The following graph shows the speedup over baseline for each benchmark:
Key observations.
- All but 1 benchmark (
600.perlbench_s
) are improved by the patch - Average speedup is 12.7%
- Maximum speedup is 34.7% (
628.pop2_s
)
2024-07-17
- Paolo Update the cover letter to acknowledge the proximity of the code freeze and specify that we aim at the next release.
- Paolo Account for regular checks on comments and time required to address feedback on the patch.
- Paolo, Jeremy breakout of performance of the two contributions for the RISC-V Summit proposal.
2024-07-03
- Jeremy, Paolo, Helene to share SSH keys with Nathan so that they can have access to a BananaPi board with RVV 1.0.
- Done.
2024-06-05
- Paolo Check behaviour of QEMU with tail bytes.
- Deferred to prioritize host targeted optimization work.
2024-05-15
- Jeremy to look at impact of masked v unmasked and strided v unstrided on vector operations.
- lower proirity.
2024-05-08
- Jeremy to characterise QEMU floating point performance and file it as a performance regression issue in QEMU GitLab.

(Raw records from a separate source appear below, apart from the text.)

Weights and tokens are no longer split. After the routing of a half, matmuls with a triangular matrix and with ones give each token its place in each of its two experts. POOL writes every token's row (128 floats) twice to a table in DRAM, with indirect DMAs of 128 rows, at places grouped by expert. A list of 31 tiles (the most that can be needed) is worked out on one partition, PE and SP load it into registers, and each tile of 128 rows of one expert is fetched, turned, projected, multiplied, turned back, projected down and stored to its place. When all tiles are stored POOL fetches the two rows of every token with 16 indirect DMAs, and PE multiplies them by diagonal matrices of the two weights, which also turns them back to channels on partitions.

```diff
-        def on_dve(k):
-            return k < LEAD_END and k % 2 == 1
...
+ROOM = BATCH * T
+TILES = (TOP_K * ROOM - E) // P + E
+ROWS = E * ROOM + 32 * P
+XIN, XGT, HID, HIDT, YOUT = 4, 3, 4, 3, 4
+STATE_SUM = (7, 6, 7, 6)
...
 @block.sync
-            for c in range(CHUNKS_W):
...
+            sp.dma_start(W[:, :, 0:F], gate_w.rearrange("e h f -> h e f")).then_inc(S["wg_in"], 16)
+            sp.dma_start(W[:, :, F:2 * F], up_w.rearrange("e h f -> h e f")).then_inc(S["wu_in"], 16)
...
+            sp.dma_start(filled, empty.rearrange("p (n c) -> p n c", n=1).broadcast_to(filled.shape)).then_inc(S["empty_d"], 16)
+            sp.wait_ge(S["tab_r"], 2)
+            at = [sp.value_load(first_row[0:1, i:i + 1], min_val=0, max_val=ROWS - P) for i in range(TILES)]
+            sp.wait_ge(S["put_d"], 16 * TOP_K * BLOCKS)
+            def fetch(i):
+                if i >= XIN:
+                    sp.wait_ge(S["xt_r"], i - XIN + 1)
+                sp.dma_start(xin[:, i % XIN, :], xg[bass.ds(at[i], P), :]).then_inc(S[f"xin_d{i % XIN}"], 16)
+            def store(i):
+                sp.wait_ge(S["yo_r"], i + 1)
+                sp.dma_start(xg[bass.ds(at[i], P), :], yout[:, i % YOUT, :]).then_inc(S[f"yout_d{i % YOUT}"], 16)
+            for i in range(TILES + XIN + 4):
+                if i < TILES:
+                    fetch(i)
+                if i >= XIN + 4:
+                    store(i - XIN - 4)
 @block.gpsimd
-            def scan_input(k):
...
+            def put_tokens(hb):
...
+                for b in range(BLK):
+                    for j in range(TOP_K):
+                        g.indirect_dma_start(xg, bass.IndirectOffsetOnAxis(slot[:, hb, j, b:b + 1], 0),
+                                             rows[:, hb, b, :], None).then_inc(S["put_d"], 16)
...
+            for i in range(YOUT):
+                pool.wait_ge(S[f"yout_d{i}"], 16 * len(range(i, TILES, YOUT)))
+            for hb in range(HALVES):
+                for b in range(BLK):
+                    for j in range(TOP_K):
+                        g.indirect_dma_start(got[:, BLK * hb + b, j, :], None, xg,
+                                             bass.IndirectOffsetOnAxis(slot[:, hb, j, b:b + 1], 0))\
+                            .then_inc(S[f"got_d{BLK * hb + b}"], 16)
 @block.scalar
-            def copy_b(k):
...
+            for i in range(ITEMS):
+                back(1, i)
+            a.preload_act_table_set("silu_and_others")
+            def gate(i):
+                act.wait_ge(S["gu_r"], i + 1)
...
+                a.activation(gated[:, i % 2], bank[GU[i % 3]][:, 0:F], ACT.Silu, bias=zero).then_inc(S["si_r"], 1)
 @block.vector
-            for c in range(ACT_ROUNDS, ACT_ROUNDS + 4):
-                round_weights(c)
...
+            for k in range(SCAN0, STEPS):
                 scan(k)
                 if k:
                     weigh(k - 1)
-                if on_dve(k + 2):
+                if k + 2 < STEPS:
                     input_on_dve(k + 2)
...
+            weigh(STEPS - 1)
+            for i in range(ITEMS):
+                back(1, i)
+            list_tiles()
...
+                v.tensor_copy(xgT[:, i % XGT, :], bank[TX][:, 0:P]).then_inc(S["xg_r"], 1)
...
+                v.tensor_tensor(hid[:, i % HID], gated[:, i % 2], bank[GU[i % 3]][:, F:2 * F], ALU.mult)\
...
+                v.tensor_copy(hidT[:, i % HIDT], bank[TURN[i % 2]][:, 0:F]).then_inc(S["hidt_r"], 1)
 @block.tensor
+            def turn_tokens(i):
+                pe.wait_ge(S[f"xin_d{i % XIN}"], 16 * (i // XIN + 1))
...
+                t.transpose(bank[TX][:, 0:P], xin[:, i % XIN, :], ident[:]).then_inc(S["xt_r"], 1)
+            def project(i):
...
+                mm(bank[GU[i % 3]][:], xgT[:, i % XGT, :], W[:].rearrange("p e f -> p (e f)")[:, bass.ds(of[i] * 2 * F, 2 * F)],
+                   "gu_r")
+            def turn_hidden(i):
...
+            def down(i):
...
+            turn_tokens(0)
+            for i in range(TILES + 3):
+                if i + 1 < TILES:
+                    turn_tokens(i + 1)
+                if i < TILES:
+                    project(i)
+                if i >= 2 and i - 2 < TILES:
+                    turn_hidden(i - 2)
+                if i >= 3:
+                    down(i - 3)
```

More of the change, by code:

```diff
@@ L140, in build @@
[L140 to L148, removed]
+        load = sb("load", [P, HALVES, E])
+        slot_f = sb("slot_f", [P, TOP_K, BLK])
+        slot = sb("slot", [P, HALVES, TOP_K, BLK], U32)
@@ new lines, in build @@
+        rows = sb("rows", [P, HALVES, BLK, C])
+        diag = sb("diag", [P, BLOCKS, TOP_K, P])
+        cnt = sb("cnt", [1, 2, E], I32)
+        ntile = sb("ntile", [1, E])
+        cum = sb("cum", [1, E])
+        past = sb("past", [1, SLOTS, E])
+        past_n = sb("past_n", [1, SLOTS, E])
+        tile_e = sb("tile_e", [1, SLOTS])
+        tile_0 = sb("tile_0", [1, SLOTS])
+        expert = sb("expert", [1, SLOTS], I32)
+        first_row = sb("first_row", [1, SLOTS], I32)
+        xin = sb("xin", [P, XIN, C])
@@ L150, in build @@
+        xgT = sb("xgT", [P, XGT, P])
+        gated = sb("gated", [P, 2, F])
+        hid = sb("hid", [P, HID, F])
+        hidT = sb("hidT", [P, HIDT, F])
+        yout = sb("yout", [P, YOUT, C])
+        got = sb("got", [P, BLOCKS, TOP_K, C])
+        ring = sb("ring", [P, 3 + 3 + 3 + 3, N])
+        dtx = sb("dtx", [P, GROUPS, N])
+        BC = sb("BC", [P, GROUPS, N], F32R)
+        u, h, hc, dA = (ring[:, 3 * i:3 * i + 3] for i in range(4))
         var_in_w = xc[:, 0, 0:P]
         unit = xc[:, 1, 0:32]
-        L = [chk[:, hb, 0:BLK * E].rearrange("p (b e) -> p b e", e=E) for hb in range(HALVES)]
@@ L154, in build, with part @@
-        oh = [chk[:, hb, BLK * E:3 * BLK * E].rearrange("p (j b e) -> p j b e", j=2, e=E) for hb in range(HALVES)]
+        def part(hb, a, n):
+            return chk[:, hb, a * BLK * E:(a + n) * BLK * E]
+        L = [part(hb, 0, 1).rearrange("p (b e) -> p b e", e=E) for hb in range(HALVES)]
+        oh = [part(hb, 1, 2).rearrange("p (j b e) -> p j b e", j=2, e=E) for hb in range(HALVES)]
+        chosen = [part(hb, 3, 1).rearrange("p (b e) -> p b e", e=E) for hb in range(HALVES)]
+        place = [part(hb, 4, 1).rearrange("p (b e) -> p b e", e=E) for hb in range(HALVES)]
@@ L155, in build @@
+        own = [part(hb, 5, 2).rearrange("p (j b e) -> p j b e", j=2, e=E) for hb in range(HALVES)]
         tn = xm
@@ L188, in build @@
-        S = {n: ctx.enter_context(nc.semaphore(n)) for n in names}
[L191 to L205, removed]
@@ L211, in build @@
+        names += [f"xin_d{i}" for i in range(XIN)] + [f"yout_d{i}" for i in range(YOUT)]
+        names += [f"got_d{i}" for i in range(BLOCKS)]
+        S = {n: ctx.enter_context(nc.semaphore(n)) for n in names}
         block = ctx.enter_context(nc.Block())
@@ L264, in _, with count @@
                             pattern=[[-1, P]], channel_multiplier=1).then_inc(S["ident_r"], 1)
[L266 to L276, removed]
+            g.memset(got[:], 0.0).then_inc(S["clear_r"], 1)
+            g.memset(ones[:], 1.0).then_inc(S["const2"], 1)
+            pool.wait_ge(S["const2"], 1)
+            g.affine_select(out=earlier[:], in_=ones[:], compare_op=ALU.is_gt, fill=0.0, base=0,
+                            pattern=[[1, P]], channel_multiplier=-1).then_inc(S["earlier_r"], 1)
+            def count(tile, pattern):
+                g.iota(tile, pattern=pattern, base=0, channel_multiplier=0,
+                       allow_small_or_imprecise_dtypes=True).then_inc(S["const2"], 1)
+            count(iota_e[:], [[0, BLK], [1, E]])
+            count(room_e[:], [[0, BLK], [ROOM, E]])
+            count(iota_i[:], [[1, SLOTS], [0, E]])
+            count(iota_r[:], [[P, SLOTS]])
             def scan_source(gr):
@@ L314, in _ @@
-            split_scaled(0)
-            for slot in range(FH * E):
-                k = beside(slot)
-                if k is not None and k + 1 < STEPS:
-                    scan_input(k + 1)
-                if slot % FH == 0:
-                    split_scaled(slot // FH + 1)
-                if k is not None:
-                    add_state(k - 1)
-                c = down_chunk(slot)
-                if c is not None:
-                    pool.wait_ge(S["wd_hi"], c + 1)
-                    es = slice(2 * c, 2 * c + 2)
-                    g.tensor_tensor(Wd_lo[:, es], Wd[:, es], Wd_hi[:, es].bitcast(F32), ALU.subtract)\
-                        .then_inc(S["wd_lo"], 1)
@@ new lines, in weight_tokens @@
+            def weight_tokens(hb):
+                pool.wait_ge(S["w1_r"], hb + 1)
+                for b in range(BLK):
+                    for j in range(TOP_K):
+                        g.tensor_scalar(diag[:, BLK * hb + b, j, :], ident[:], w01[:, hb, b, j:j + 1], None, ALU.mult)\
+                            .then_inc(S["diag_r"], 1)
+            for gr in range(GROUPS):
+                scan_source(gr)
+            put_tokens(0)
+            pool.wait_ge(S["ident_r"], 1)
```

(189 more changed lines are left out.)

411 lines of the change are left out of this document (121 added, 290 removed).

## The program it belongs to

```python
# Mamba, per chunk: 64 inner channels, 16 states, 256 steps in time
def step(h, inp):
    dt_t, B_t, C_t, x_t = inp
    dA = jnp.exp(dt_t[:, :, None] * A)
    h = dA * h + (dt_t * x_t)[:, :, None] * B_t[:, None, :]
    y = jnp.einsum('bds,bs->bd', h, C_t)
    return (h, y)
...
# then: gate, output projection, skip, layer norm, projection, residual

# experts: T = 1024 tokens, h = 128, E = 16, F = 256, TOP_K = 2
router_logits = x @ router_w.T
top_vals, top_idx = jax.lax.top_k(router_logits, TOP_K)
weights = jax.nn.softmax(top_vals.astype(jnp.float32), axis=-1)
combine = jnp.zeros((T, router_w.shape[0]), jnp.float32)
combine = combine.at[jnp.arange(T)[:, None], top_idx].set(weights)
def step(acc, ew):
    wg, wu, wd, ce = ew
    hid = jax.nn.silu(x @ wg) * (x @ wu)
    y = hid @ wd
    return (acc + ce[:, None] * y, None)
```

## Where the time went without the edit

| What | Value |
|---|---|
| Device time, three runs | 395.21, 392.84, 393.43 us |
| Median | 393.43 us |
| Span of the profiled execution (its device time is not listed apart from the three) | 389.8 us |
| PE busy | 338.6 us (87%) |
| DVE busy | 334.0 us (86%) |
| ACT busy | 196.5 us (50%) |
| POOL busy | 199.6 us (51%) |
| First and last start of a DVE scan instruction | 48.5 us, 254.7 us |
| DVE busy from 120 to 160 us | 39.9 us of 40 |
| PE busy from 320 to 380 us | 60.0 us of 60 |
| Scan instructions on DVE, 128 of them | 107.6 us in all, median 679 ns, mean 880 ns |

- low priority, deferred to prioritize the smoke tests work.
2024-05-01
- Daniel to advise Paolo on best practice for preparing QEMU upstream submissions.
The risk register is held in a shared spreadsheet, which is updated continuously.
There are no changes to the risk register this week.
Helene will be on vacation from the 29th of July to the 11th of August. Paolo will be on vacation on the 8th and 9th of August.
- Paolo Savini (Embecosm)
- Hélène Chelin (Embecosm)
- Jeremy Bennett (Embecosm)
- Hugh O'Keeffe (Ashling)
- Nadim Shehayed (Ashling)
- Daniel Barboza (Ventana)
Our current set of agreed priorities are as follows
- vector load/store ops for x86_64 AVX
- vector load/store ops for AArch64/Neon
- vector integer ALU ops for x86_64 AVX
- vector load/store ops for Intel AVX10
For each of these there will be an analysis phase and an optimization phase, leading to the following set of work packages.
- WP0: Infrastructure
- WP1: Analysis of vector load/store ops on x86_64 AVX
- WP2: Optimization of vector load/store ops on x86_64 AVX
- WP3: Analysis of vector load/store ops on AArch64/Neon
- WP4: Optimization of vector load/store ops on AArch64/Neon
- WP5: Analysis of integer ALU ops on x86_64 AVX
- WP6: Optimization of integer ALU ops on x86_64 AVX
- WP7: Analysis of vector load/store ops on Intel AVX10
- WP8: Optimization of vector load/store ops on Intel AVX10
These priorities can be revised by agreement with RISE during the project.